Gubiąc
nie pożądamy,
żyjąc w makiecie codzienności.
Szukamy czegoś,
niczym zęba,
którego ktoś
zdążył nam wybić.
Legalne śmierci,
tylko na granicy,
nigdy w zaciszu domu,
z żyletką przyłożoną do żyły.
Błękit nieba nad nami,
gdy myślimy o niebieskich migdałach,
gdy z chmur układamy rzeczywistość
całkiem nową.
Ktoś kiedyś nam powiedział,
żebyśmy uwierzyli w siebie,
ale nie jesteśmy tak łatwowierni.
Nie ma w nas już miejsca na deszcz
i chrobot śniegu pod stopami.
Nie ma smaków do zachwytu
i zapachów dla wspomnień.
Papierem pozacinane dłonie,
białe plamki na paznokciach.
Życie wciśnięte... marność nad marnościami...

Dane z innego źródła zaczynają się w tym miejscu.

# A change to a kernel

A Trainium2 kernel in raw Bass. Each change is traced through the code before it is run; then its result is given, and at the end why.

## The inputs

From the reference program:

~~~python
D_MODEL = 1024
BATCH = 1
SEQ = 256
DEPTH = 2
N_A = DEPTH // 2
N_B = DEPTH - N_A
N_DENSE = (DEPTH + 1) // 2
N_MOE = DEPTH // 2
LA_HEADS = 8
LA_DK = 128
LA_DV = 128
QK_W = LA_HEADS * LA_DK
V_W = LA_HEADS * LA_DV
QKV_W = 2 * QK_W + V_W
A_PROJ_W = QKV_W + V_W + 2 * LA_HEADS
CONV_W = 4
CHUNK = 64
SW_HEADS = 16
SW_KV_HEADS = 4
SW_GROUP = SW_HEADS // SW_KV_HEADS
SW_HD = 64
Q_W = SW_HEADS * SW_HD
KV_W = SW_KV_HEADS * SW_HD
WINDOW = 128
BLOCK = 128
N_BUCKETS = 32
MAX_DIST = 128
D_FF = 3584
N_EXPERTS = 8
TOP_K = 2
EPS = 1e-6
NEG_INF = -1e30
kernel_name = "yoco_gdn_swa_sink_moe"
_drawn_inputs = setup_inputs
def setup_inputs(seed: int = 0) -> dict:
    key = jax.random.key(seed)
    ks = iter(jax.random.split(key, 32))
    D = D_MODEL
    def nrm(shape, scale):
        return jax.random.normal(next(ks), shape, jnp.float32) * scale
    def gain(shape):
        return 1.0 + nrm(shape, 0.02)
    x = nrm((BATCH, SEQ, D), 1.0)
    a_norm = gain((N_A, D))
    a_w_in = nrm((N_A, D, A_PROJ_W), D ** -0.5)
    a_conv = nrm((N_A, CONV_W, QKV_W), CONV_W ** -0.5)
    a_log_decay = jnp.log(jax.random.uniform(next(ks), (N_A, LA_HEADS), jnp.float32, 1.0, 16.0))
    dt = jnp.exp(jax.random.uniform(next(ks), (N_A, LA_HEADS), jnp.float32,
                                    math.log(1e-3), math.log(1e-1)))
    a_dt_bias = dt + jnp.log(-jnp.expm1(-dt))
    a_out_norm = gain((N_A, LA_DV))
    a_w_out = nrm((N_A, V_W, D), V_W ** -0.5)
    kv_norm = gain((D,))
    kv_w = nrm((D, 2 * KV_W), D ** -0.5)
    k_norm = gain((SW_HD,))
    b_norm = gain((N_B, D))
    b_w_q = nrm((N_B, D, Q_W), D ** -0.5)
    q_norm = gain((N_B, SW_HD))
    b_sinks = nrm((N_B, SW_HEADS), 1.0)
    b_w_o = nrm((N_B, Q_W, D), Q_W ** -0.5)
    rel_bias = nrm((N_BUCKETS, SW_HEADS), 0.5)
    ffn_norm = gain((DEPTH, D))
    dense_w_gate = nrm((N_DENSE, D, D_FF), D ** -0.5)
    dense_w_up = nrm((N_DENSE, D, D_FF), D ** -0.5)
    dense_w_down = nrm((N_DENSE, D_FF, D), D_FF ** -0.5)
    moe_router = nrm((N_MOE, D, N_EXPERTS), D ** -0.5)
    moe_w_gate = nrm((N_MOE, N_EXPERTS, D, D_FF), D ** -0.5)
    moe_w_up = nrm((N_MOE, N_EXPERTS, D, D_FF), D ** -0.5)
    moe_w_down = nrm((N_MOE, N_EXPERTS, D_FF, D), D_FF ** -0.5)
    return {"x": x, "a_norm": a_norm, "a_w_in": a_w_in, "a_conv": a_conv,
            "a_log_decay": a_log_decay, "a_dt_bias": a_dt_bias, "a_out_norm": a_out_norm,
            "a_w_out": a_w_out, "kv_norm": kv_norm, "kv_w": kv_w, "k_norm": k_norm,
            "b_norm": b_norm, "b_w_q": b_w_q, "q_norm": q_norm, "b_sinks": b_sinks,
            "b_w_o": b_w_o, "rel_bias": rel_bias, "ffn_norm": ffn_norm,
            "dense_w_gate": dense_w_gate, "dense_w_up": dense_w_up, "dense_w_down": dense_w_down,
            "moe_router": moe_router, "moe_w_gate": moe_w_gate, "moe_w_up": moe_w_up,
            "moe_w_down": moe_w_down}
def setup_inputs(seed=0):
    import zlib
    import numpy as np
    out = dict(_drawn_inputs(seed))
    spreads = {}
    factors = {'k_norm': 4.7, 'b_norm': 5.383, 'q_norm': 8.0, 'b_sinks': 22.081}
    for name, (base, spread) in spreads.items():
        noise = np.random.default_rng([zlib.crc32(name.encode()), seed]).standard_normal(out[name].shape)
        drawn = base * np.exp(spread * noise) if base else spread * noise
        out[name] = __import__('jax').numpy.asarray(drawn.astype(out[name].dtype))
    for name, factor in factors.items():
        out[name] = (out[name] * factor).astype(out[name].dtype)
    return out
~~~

między październikowe dynie,
listopadowe świeczki, szlochy
i grudzień komercyjnie fałszywy.
Nie patrzymy na politykę,
mamy tylko przypinkę tęczową,
którą boimy się nosić,
bo za łatwo byłoby
złamać nam nos lub kręgosłup.
Bunt kruszy się w dłoniach
niczym spróchniała drewniana figurka.
Osierocony fiolet włosów,
całkiem już utracony,
zmyty codziennością,
aż do poblasków
rybich łusek
skrzydeł ważki.
Nasze kości protestują
przeciwko kolejnym sekundom istnienia,
ale nie umiemy stać się jednością
z czaszką o wspólnych koszmarach
wystawioną na półce.
Czasami kładziemy na piersi kamień
gładszy od warg kochanka,
mieszczący się w pięści,
lecz ciężki i zimny,
spłycający oddech
jak gorset wychowania.
Może oczekiwanie aż się ogrzeje,
od ludzkiego ciepła,
pozwoli podnieść go z ulgą,
może nawet z nadzieją.
Momenty rozpływają się przed oczami,
uciekają niby złote rybki,
palce nie mogą ich pochwycić.
Bladość dłoni przecina zieleń żyłek,
ale ta zieleń,
ta zieleń nie jest żywa.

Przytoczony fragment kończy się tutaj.